As far as building goes, since I use cgo, Go prior to 1.6.x would probably end badly.

Last edited 3 years ago by yawning (previous) (diff)

comment:4 in reply to:  3 Changed 3 years ago by gk

Replying to yawning:

These are the relevant versions of the runtime dependencies I need that ship with Debian stable, which is probably the oldest set of packages that are "reasonable" to assume installed.

  • libx11-dev (The calls I use have always been there, and always will).
  • Gtk+ 3.14 - Build assumes this, see the Makefile.
  • libseccomp2 (2.1.1, 2.2.3 in backports).

~The libseccomp bindings I use determine the version of the library at compile time, so if we build against 2.1.1, we will be stuck with the features supported by it. This degrades the effectiveness of the seccomp filters I use somewhat because conditional rules do not work correctly prior to 2.2.1.~ (Edit: This is probably fine, upon close examination, needs testing.)

Good!

(Someone should double check that sandboxed-tor-browser built against ancient libs works even if more modern versions are installed, even if it isn't as good as it can be.)

As far as building goes, since I use cgo, Go prior to 1.6.x would probably end badly.

That's not an issue as we need Go 1.7 anyway for other stuff.

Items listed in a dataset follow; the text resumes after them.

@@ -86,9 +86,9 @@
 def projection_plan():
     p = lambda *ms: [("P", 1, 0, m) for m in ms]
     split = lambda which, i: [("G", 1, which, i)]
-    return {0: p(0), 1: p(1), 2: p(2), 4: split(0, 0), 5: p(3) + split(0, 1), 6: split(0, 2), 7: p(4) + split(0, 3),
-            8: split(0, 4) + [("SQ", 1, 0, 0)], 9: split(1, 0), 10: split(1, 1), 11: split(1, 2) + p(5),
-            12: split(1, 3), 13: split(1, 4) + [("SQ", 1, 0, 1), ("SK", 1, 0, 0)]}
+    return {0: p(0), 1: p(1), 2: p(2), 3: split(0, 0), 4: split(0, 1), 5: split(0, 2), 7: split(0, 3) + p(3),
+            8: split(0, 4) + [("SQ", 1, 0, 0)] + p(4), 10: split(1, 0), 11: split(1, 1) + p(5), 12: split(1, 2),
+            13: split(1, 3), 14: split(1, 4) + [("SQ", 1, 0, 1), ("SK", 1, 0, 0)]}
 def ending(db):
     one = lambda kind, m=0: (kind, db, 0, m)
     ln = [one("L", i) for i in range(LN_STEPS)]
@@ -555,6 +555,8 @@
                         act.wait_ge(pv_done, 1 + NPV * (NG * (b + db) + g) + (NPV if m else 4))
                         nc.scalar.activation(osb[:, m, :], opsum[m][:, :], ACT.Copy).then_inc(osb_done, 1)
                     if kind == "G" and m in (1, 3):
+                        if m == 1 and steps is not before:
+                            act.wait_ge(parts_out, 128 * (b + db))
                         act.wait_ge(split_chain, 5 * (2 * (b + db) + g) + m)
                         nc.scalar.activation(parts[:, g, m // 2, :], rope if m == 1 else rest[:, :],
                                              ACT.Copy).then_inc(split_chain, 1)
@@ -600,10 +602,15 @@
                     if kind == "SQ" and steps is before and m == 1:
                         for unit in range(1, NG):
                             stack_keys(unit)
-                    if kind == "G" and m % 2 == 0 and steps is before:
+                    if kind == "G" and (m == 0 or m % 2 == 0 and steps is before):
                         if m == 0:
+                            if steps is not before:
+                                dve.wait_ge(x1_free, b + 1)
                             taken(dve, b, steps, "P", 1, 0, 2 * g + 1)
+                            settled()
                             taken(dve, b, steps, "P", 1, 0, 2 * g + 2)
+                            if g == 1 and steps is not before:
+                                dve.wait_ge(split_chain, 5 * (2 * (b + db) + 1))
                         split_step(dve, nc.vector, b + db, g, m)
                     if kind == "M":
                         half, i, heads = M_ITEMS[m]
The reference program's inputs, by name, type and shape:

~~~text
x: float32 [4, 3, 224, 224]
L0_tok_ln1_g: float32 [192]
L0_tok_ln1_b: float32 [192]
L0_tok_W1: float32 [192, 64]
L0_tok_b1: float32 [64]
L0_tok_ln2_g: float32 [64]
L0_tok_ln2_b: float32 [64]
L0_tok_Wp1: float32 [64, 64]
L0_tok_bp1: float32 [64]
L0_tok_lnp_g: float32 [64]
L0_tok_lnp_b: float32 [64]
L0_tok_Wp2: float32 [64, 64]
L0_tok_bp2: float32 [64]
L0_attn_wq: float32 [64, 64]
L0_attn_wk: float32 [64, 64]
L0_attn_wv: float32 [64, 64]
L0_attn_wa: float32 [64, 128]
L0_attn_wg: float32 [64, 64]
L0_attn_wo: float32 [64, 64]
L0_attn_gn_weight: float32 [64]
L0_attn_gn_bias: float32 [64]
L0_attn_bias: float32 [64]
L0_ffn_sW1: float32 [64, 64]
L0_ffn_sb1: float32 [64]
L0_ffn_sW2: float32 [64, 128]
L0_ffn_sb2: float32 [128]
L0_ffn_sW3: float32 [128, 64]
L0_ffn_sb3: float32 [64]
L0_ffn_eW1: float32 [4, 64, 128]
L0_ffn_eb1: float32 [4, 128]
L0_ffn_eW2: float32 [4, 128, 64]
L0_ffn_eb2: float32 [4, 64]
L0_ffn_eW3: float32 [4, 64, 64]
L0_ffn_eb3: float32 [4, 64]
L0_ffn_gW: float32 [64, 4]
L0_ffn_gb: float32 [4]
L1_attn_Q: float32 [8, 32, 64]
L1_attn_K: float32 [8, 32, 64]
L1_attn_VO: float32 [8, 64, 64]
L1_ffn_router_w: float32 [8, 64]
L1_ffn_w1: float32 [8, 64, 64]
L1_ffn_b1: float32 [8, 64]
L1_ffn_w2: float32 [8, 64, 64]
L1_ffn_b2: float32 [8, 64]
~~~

comment:5 Changed 3 years ago by gk

The compiler does not like your stub code it seems:

gcc -shared -pthread -Os -U_FORTIFY_SOURCE -D_FORTIFY_SOURCE=2 -fstack-protector-all -Wstack-protector --param ssp-buffer-size=1 -fPIC -Wall -Werror -Wextra -Wl,-z,relro,-z,now src/tbb_stub/tbb_stub.c -o data/tbb_stub.so
src/tbb_stub/tbb_stub.c: In function 'stub_init':
src/tbb_stub/tbb_stub.c:197:3: error: implicit declaration of function 'secure_getenv' [-Werror=implicit-function-declaration]
src/tbb_stub/tbb_stub.c:197:22: error: initialization makes pointer from integer without a cast [-Werror]
src/tbb_stub/tbb_stub.c:198:24: error: initialization makes pointer from integer without a cast [-Werror]
cc1: all warnings being treated as errors
make: *** [tbb_stub] Error 1

comment:6 in reply to:  3 ; Changed 3 years ago by gk

Replying to yawning:

These are the relevant versions of the runtime dependencies I need that ship with Debian stable, which is probably the oldest set of packages that are "reasonable" to assume installed.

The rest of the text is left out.